ロシアフィンテック協会とは、ロシアの金融市場の発展を実現させるための新しい技術ソリューションの開発と導入、ロシア経済のデジタル化のための条件作りを目標として2016年に設立された組織です。ロシアにおけるフィンテック系イベントのオーガナイズに携わっているほか、国際トレンドの研究・分析、法律改正への提言など、ロシアのフィンテック業界発展のための指標を示す役割を担っていると言えます。

⑵協会の定める課題とゴール

 協会はフィンテック業界が取り組む課題・達成すべき目標として以下を掲げています。

 ❶デジタル経済の中での顧客の個人識別とマネジメント

 ❷ブロックチェーンによる金融システムの分散化

 ❸個人の支払い空間のデジタル化

 ➍API開放の促進

❶は、個人データの効率の良いデジタル化を推進してゆくということです。生体認証を用いた個人識別、デジタルIDの作成と管理、法的重要文書の電子管理、身分証明書に基づいた電子署名などが具体例としてあげられています。

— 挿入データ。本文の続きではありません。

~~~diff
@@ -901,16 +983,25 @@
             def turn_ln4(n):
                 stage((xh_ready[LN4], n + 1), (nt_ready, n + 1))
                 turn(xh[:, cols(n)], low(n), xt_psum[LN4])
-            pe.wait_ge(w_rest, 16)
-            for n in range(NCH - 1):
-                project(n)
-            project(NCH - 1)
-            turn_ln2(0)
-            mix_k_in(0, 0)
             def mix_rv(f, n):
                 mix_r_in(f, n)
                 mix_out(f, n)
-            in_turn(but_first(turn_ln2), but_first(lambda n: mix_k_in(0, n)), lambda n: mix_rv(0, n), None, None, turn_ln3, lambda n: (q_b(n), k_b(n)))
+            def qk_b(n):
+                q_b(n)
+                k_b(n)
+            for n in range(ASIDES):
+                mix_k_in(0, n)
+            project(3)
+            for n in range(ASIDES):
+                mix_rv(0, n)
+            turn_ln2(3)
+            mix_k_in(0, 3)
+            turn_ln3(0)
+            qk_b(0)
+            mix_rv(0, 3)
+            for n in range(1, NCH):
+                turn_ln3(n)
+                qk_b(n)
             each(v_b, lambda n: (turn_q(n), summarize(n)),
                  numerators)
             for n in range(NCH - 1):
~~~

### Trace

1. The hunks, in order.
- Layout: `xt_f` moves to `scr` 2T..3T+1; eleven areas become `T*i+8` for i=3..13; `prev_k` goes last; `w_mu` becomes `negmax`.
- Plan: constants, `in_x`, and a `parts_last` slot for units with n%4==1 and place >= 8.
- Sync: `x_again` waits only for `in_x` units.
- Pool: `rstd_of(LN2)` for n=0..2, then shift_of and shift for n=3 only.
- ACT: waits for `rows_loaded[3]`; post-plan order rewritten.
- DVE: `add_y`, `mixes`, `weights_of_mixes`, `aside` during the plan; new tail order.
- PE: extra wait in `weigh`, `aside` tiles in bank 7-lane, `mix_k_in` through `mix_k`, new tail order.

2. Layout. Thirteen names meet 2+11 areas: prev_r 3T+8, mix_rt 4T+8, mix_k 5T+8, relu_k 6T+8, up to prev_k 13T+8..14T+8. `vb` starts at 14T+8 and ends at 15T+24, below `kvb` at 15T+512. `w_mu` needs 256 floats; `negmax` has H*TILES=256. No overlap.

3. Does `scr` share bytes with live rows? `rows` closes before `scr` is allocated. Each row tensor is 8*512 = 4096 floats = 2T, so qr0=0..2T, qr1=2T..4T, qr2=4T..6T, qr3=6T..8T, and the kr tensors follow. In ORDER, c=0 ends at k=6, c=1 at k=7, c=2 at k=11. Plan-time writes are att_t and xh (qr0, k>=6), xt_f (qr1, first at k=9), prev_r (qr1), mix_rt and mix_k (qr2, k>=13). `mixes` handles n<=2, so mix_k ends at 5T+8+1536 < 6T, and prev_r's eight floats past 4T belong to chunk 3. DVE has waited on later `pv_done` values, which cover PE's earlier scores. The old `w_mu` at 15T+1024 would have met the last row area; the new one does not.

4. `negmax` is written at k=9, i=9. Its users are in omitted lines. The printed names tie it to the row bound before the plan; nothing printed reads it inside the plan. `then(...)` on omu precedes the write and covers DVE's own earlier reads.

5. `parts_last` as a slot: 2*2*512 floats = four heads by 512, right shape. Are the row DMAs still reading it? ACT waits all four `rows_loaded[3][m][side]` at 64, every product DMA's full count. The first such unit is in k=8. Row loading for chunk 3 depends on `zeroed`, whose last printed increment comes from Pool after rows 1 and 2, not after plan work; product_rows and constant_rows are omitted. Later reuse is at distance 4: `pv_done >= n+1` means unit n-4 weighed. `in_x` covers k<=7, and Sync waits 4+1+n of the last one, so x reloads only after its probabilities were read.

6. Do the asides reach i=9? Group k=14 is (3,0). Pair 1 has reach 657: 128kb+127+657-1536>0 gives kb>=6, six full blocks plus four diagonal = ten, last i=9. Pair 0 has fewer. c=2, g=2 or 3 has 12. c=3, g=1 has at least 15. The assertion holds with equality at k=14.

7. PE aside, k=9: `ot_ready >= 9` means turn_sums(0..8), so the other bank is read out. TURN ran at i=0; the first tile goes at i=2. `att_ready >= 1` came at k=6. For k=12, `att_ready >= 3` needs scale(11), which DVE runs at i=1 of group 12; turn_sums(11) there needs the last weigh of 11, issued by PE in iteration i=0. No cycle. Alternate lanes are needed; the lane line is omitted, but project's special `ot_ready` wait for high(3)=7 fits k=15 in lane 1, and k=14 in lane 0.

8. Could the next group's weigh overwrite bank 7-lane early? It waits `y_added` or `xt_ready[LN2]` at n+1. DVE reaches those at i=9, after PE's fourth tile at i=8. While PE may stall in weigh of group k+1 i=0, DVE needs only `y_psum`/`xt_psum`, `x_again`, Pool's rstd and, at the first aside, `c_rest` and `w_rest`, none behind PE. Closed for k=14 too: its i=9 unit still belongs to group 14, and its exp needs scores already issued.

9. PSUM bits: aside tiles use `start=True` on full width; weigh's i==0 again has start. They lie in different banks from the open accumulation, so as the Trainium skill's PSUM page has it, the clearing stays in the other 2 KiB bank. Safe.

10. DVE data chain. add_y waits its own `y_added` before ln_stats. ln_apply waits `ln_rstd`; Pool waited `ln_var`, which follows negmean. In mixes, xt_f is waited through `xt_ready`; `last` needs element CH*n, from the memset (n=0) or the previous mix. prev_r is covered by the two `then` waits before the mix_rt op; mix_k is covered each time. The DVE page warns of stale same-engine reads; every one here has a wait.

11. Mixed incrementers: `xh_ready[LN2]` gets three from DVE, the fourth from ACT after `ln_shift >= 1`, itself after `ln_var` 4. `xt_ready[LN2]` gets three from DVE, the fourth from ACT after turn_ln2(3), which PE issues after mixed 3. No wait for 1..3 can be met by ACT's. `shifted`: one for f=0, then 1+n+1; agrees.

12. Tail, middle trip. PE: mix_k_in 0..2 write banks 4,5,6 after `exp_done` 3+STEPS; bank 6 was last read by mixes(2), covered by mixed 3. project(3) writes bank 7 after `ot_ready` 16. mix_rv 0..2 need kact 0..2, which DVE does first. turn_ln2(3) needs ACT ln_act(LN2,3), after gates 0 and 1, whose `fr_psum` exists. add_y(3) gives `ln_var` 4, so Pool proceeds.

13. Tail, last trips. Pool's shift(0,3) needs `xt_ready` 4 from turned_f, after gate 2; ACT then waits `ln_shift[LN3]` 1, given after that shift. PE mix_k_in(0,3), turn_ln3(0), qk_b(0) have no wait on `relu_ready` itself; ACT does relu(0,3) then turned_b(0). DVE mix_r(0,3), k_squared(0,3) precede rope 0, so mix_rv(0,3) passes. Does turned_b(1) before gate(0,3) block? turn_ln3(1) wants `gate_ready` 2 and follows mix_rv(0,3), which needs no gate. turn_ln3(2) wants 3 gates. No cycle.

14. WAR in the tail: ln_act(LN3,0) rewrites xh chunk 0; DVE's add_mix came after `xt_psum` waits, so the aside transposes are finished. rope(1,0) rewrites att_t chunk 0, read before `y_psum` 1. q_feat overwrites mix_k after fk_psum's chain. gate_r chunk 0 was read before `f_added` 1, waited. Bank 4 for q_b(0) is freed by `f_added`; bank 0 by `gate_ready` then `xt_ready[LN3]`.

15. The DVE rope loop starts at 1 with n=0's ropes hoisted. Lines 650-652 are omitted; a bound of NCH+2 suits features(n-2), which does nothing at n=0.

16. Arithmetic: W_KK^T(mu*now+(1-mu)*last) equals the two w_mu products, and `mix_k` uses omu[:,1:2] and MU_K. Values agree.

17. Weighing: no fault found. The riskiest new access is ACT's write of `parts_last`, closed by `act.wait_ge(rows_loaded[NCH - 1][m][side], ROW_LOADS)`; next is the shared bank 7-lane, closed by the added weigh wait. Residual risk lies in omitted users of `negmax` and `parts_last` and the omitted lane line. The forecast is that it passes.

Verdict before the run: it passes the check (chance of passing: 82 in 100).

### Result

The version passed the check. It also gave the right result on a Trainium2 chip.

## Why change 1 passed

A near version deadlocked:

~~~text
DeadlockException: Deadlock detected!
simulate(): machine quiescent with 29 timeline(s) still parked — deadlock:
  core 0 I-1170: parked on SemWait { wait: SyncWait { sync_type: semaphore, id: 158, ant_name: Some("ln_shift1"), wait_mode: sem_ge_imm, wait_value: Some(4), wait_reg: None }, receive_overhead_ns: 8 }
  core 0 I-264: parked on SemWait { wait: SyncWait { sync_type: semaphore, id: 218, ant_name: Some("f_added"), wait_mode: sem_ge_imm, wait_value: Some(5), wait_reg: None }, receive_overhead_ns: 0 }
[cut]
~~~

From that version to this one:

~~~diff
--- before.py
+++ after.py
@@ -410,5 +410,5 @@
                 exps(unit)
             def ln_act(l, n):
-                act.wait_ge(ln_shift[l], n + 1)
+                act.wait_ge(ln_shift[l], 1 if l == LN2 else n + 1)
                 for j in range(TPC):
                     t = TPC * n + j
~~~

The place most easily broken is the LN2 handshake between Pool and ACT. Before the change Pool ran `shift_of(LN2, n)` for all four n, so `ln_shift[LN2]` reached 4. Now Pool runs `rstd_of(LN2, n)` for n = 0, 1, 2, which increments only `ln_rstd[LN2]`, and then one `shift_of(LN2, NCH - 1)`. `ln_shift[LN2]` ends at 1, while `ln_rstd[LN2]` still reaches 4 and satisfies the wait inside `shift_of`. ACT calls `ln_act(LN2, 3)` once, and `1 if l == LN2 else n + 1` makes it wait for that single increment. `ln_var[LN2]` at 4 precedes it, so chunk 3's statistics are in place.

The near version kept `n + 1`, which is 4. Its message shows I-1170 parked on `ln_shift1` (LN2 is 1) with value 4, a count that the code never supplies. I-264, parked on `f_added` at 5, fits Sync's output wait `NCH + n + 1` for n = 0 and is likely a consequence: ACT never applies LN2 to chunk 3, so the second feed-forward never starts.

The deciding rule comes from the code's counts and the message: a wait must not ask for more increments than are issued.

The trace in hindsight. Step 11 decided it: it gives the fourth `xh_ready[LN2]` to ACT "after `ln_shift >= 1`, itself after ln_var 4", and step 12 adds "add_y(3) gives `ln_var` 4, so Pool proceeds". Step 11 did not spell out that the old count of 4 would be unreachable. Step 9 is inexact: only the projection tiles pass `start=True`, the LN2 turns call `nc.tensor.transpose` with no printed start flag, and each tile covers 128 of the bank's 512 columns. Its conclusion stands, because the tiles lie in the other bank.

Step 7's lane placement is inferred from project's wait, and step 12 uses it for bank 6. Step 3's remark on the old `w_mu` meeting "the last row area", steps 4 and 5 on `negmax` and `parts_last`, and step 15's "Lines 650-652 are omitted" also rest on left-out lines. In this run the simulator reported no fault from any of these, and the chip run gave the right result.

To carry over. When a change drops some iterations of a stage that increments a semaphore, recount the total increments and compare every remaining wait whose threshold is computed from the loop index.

❸について、協会は、個人の支払いのためのプラットフォームの分析および開発、ビジネスモデルの提案、法律改正への提言を協会側は進めてゆく予定です。 

  

 

③優秀フィンテックスタートアップ

では次に、ロシアの優良なフィンテック系スタートアップの例を見ていきましょう。

ここでは、ロシア最大のフィンテックフォーラムの一つである「FINOPOLIS2018」のスタートアップコンテストにおいて優秀賞に選ばれた4つのスタートアップを紹介します。

⑴Q Platform

ロシアおよびその他CIS諸国においてウェブ決済サービスを展開する巨大企業「QIWI」によるスタートアップ。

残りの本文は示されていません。